A lot can be said about the philosophical implications of big data and their relationship with human ethic (Zwitter 2014), but from a practical point of view, every company should create data ethic internal guidelines, which should be displayed on the company website as well. They should develop a data stewardship, a code of professional conduct, which has to convey few main aspects: transparency (what data are used and how); simple design (simple adjustments to privacy settings if wanted); win-win scenario (make sure the customers get value from the data they provide).
But above all, the golden rule — that may sound biblical — is “don’t collect or use personal data in a manner you wouldn’t consider acceptable for you”.
VII. Data Ownership
Finally, the million dollars question is:
Does a customer keep the ownership of his own data, or he loses it in the moment he accepts the company’s terms and conditions?

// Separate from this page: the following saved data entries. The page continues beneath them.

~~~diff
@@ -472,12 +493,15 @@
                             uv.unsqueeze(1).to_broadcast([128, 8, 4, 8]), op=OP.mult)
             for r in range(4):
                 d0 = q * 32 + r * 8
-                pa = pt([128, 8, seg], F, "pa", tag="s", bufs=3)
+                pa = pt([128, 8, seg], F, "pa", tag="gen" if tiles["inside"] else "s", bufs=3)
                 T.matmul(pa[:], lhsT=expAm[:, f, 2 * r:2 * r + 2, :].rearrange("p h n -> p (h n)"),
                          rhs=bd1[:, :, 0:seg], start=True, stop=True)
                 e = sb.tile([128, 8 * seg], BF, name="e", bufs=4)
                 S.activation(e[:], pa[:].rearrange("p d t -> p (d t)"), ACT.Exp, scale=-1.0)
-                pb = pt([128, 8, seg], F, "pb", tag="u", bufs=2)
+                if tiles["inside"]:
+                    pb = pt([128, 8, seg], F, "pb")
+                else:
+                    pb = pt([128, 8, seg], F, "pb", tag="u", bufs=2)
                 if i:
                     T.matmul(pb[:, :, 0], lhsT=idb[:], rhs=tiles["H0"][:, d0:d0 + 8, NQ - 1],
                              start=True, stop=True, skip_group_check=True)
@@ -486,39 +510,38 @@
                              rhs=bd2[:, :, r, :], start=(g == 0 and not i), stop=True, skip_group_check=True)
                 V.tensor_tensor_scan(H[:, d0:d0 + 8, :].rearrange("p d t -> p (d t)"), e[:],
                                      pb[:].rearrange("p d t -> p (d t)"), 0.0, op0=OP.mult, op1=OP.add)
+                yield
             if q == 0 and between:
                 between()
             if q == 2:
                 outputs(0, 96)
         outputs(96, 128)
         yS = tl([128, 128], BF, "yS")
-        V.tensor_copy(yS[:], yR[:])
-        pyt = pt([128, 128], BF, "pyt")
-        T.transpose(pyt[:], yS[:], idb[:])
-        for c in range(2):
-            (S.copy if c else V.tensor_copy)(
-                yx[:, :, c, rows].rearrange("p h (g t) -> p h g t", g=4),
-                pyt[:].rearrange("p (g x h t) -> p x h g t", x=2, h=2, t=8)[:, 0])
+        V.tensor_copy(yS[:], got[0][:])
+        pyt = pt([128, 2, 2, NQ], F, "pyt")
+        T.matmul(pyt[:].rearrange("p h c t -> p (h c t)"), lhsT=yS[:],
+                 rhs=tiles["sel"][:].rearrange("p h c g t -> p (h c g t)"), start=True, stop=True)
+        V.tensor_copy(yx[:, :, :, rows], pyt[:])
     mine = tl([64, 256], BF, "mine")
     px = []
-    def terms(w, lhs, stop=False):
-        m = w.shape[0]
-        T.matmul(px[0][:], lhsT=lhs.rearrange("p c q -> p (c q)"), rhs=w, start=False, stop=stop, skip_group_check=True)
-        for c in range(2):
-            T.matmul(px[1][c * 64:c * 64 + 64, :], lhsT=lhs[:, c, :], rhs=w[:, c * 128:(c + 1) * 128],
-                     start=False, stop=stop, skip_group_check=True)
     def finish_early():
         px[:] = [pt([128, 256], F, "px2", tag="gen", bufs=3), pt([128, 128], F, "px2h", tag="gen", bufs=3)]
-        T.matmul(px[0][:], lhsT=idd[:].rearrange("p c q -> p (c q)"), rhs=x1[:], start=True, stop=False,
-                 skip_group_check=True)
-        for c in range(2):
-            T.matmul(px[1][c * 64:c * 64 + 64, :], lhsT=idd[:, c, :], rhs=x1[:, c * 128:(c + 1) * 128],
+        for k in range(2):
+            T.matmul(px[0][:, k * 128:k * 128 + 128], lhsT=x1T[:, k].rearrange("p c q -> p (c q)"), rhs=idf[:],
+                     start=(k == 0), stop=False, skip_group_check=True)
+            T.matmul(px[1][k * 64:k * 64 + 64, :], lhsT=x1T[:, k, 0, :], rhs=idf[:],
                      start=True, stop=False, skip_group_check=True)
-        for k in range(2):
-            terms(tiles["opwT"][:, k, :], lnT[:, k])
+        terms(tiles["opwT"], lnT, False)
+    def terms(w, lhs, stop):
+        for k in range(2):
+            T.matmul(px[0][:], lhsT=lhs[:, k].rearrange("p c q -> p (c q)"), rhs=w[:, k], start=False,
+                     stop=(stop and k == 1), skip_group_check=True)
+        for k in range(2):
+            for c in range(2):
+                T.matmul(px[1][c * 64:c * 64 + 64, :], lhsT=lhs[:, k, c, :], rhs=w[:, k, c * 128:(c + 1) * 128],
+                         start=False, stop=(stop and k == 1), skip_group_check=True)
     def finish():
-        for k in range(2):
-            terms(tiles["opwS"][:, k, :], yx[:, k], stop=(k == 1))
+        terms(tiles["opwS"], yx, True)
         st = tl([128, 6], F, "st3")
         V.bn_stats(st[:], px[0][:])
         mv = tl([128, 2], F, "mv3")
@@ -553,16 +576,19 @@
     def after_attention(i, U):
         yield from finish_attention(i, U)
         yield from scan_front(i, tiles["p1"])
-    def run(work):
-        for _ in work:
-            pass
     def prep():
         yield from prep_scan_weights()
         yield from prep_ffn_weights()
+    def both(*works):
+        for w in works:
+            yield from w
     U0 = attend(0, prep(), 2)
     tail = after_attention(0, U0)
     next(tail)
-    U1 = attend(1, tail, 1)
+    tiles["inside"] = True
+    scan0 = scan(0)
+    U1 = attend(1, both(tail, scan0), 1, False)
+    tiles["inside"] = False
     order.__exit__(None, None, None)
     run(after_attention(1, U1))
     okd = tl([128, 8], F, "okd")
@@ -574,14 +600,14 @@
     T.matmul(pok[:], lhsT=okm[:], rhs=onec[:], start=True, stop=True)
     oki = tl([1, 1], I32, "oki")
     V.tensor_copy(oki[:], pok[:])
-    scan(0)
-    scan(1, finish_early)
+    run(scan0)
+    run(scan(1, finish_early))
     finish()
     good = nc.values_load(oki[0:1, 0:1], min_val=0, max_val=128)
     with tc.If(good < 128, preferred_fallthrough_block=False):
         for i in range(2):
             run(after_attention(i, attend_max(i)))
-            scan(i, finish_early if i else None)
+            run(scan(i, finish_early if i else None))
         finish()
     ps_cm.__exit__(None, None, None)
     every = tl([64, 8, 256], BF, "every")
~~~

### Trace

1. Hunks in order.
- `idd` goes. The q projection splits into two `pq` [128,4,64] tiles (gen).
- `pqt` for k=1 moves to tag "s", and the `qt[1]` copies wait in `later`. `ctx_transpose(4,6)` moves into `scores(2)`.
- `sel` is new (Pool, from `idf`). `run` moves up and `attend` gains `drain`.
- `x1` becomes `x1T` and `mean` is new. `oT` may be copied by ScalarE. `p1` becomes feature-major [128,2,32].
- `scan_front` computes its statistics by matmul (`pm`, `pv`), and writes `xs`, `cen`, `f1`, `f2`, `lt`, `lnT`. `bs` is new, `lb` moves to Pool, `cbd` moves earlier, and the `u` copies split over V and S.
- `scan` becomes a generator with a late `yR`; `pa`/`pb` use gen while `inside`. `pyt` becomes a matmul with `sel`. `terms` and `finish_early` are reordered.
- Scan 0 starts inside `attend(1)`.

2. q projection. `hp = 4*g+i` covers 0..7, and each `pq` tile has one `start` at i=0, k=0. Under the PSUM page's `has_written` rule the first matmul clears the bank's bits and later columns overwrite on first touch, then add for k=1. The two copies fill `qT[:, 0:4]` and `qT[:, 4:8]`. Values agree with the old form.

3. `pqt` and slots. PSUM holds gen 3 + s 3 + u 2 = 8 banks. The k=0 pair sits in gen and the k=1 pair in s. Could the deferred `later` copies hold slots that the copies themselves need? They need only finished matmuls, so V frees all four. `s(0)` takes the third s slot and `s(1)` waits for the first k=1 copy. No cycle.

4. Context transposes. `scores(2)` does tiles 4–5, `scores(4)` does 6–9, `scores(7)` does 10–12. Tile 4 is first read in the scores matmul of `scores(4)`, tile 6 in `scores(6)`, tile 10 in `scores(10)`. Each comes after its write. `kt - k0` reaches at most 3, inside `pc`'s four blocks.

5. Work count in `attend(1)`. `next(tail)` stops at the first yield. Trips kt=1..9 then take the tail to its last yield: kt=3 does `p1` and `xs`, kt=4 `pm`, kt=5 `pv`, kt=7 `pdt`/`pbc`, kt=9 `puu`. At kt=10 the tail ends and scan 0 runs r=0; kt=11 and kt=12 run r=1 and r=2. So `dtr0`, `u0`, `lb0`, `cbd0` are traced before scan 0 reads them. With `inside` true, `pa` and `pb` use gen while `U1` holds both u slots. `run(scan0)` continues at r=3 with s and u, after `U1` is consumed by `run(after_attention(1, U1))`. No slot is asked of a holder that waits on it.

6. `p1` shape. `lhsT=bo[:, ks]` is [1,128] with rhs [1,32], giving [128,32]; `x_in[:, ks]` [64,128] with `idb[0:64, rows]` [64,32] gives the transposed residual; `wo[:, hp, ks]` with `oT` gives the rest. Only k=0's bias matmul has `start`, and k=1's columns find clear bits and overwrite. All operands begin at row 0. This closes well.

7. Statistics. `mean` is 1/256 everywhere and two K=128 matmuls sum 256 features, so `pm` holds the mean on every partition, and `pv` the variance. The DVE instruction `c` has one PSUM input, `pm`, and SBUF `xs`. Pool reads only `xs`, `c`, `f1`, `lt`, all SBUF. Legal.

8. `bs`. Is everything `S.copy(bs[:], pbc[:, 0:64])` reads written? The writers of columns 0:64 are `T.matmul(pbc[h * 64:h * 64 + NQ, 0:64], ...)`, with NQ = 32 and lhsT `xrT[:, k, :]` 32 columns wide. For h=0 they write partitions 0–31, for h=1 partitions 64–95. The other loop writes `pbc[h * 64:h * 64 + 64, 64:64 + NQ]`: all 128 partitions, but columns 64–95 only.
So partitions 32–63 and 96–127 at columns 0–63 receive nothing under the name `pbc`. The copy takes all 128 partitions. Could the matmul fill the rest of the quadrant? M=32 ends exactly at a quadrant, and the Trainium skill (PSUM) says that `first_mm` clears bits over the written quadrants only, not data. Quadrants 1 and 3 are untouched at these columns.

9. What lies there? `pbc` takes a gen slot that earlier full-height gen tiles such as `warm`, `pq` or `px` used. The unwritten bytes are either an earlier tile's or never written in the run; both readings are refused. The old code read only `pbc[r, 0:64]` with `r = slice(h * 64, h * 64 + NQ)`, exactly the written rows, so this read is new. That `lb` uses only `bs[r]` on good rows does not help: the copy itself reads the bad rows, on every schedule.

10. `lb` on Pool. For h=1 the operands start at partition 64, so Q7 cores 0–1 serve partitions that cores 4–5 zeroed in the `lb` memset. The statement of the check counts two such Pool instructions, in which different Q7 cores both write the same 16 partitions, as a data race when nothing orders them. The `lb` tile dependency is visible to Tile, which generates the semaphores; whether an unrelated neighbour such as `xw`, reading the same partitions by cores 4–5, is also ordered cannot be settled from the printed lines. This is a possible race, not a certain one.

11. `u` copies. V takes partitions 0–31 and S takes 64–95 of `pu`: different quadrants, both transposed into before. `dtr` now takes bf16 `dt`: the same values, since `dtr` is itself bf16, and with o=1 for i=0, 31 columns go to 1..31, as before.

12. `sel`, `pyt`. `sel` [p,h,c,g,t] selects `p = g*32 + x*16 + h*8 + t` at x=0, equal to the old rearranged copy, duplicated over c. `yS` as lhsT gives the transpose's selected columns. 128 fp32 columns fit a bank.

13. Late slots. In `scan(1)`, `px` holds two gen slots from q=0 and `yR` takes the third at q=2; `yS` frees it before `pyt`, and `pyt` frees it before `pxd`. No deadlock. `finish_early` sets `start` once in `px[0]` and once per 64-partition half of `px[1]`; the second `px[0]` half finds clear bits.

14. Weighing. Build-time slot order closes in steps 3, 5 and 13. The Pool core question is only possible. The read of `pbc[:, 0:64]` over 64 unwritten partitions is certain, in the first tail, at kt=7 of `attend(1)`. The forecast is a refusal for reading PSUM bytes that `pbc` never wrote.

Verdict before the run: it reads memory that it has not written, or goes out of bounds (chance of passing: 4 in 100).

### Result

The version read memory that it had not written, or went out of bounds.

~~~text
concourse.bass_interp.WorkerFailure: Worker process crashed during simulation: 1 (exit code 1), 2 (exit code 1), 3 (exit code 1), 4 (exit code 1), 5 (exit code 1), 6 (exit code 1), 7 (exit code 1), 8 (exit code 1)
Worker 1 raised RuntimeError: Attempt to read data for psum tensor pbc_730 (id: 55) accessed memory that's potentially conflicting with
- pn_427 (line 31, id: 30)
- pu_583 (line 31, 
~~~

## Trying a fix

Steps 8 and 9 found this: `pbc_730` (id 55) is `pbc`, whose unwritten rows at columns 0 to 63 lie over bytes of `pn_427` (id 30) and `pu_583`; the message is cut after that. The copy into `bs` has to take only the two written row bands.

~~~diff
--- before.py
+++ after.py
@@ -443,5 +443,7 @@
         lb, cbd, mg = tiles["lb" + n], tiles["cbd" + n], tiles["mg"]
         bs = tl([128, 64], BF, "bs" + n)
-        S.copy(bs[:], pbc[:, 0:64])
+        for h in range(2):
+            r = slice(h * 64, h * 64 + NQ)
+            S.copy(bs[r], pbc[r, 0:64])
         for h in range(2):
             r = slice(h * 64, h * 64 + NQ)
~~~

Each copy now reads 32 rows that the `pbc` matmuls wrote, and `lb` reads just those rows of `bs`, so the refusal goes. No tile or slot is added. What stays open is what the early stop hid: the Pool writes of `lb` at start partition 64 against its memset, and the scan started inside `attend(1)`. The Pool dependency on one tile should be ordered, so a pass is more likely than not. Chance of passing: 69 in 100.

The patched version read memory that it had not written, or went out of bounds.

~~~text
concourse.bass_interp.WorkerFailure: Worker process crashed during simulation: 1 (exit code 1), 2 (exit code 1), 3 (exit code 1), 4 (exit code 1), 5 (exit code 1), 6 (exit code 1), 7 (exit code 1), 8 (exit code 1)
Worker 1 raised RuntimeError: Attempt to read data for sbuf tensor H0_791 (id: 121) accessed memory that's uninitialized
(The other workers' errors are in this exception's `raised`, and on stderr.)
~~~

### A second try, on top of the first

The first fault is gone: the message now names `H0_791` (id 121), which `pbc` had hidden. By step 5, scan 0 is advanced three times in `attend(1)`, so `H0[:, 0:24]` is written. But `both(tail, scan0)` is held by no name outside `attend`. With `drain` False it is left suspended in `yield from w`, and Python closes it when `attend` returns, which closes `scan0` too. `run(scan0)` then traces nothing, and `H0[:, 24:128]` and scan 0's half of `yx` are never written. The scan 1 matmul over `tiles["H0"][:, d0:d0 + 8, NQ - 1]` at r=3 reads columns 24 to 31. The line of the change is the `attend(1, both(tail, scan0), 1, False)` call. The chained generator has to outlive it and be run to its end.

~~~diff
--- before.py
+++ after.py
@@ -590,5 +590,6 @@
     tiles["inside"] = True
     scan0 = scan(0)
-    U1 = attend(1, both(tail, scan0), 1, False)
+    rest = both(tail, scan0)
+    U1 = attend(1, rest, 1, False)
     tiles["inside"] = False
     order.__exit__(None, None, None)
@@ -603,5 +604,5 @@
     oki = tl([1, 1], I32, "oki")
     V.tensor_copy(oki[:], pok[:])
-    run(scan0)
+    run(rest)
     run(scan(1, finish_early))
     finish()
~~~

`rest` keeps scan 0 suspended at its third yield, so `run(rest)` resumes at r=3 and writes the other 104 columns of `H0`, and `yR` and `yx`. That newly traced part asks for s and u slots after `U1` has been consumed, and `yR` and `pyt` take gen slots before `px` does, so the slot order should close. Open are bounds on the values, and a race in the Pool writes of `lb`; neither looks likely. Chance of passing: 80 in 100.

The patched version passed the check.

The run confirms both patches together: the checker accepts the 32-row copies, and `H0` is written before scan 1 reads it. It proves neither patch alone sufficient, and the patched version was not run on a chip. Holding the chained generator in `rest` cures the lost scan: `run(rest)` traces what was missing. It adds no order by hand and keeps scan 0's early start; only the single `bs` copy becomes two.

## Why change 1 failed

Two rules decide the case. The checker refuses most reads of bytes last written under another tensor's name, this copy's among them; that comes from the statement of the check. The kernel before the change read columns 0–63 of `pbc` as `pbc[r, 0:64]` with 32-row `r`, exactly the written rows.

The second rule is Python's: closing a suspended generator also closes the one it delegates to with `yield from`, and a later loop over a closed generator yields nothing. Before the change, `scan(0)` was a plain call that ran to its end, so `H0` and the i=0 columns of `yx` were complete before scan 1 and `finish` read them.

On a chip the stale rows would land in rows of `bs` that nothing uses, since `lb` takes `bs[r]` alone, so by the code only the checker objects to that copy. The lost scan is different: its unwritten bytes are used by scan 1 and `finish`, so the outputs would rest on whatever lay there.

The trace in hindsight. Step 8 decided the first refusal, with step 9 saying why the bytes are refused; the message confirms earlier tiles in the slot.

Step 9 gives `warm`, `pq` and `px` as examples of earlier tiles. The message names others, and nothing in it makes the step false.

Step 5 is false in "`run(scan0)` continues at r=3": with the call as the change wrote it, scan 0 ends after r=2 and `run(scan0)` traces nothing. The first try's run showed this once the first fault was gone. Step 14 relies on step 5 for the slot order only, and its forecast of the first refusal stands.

There is not a straightforward answer to this question, but my proposal is the following:
- Customers should retain the ownership of raw data initially provided; the use should be granted to the company, and cannot be withdrawn unless specific circumstances that could negatively impact the individual occur.
- The company keeps the ownership of “constructed data”, i.e., data obtained manipulating the original one, and that cannot be reverse-engineered to infer the raw data.
OECD. (2013). OECD guidelines on the protection of privacy and transborder flows of personal data, (pp. 1–27).
Zwitter, A. (2014). “Big data ethics”. Big Data & Society, 1(2), 1–6.
Note: the above is an adapted excerpt from my book “Big Data Analytics: A Management Perspective” (Springer, 2016).